** Entries supplied follows **

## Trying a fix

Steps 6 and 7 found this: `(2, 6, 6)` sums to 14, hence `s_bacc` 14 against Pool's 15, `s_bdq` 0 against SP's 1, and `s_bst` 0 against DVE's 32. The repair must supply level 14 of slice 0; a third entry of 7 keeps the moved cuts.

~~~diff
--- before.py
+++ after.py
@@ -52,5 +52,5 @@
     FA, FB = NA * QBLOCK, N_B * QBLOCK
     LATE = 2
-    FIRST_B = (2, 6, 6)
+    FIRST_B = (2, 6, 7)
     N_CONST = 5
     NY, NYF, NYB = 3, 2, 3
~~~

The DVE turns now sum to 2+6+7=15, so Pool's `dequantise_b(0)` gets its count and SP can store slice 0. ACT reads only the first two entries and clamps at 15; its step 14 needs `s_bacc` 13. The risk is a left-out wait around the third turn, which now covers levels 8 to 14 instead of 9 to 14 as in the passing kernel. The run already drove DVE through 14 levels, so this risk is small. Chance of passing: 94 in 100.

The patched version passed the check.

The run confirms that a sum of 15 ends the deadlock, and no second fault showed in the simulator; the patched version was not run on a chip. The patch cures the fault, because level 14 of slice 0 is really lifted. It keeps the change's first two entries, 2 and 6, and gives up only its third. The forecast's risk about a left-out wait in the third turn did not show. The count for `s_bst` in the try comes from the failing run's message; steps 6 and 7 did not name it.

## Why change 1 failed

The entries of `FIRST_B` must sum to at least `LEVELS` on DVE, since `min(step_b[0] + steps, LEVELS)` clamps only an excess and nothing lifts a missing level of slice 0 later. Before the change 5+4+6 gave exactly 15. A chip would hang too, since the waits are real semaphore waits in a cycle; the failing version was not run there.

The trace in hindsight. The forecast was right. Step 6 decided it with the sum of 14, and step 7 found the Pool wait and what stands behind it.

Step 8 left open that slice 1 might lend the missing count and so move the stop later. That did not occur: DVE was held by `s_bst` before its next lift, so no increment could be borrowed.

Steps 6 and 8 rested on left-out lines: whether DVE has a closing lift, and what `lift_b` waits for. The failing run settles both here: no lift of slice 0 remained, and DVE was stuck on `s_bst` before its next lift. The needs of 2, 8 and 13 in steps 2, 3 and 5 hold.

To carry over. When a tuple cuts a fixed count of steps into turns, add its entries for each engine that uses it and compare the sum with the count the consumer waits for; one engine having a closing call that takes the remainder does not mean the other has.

** End of Entries supplied **

- Work to be completed: In full and without alteration, retype the entries above.

- Completed task:
## Trying a fix

Steps 6 and 7 found this: `(2, 6, 6)` sums to 14, hence `s_bacc` 14 against Pool's 15, `s_bdq` 0 against SP's 1, and `s_bst` 0 against DVE's 32. The repair must supply level 14 of slice 0; a third entry of 7 keeps the moved cuts.

~~~diff
--- before.py
+++ after.py
@@ -52,5 +52,5 @@
     FA, FB = NA * QBLOCK, N_B * QBLOCK
     LATE = 2
-    FIRST_B = (2, 6, 6)
+    FIRST_B = (2, 6, 7)
     N_CONST = 5
     NY, NYF, NYB = 3, 2, 3
~~~

The DVE turns now sum to 2+6+7=15, so Pool's `dequantise_b(0)` gets its count and SP can store slice 0. ACT reads only the first two entries and clamps at 15; its step 14 needs `s_bacc` 13. The risk is a left-out wait around the third turn, which now covers levels 8 to 14 instead of 9 to 14 as in the passing kernel. The run already drove DVE through 14 levels, so this risk is small. Chance of passing: 94 in 100.

The patched version passed the check.

The run confirms that a sum of 15 ends the deadlock, and no second fault showed in the simulator; the patched version was not run on a chip. The patch cures the fault, because level 14 of slice 0 is really lifted. It keeps the change's first two entries, 2 and 6, and gives up only its third. The forecast's risk about a left-out wait in the third turn did not show. The count for `s_bst` in the try comes from the failing run's message; steps 6 and 7 did not name it.

## Why change 1 failed

The entries of `FIRST_B` must sum to at least `LEVELS` on DVE, since `min(step_b[0] + steps, LEVELS)` clamps only an excess and nothing lifts a missing level of slice 0 later. Before the change 5+4+6 gave exactly 15. A chip would hang too, since the waits are real semaphore waits in a cycle; the failing version was not run there.

The trace in hindsight. The forecast was right. Step 6 decided it with the sum of 14, and step 7 found the Pool wait and what stands behind it.

Step 8 left open that slice 1 might lend the missing count and so move the stop later. That did not occur: DVE was held by `s_bst` before its next lift, so no increment could be borrowed.

Steps 6 and 8 rested on left-out lines: whether DVE has a closing lift, and what `lift_b` waits for. The failing run settles both here: no lift of slice 0 remained, and DVE was stuck on `s_bst` before its next lift. The needs of 2, 8 and 13 in steps 2, 3 and 5 hold.

To carry over. When a tuple cuts a fixed count of steps into turns, add its entries for each engine that uses it and compare the sum with the count the consumer waits for; one engine having a closing call that takes the remainder does not mean the other has.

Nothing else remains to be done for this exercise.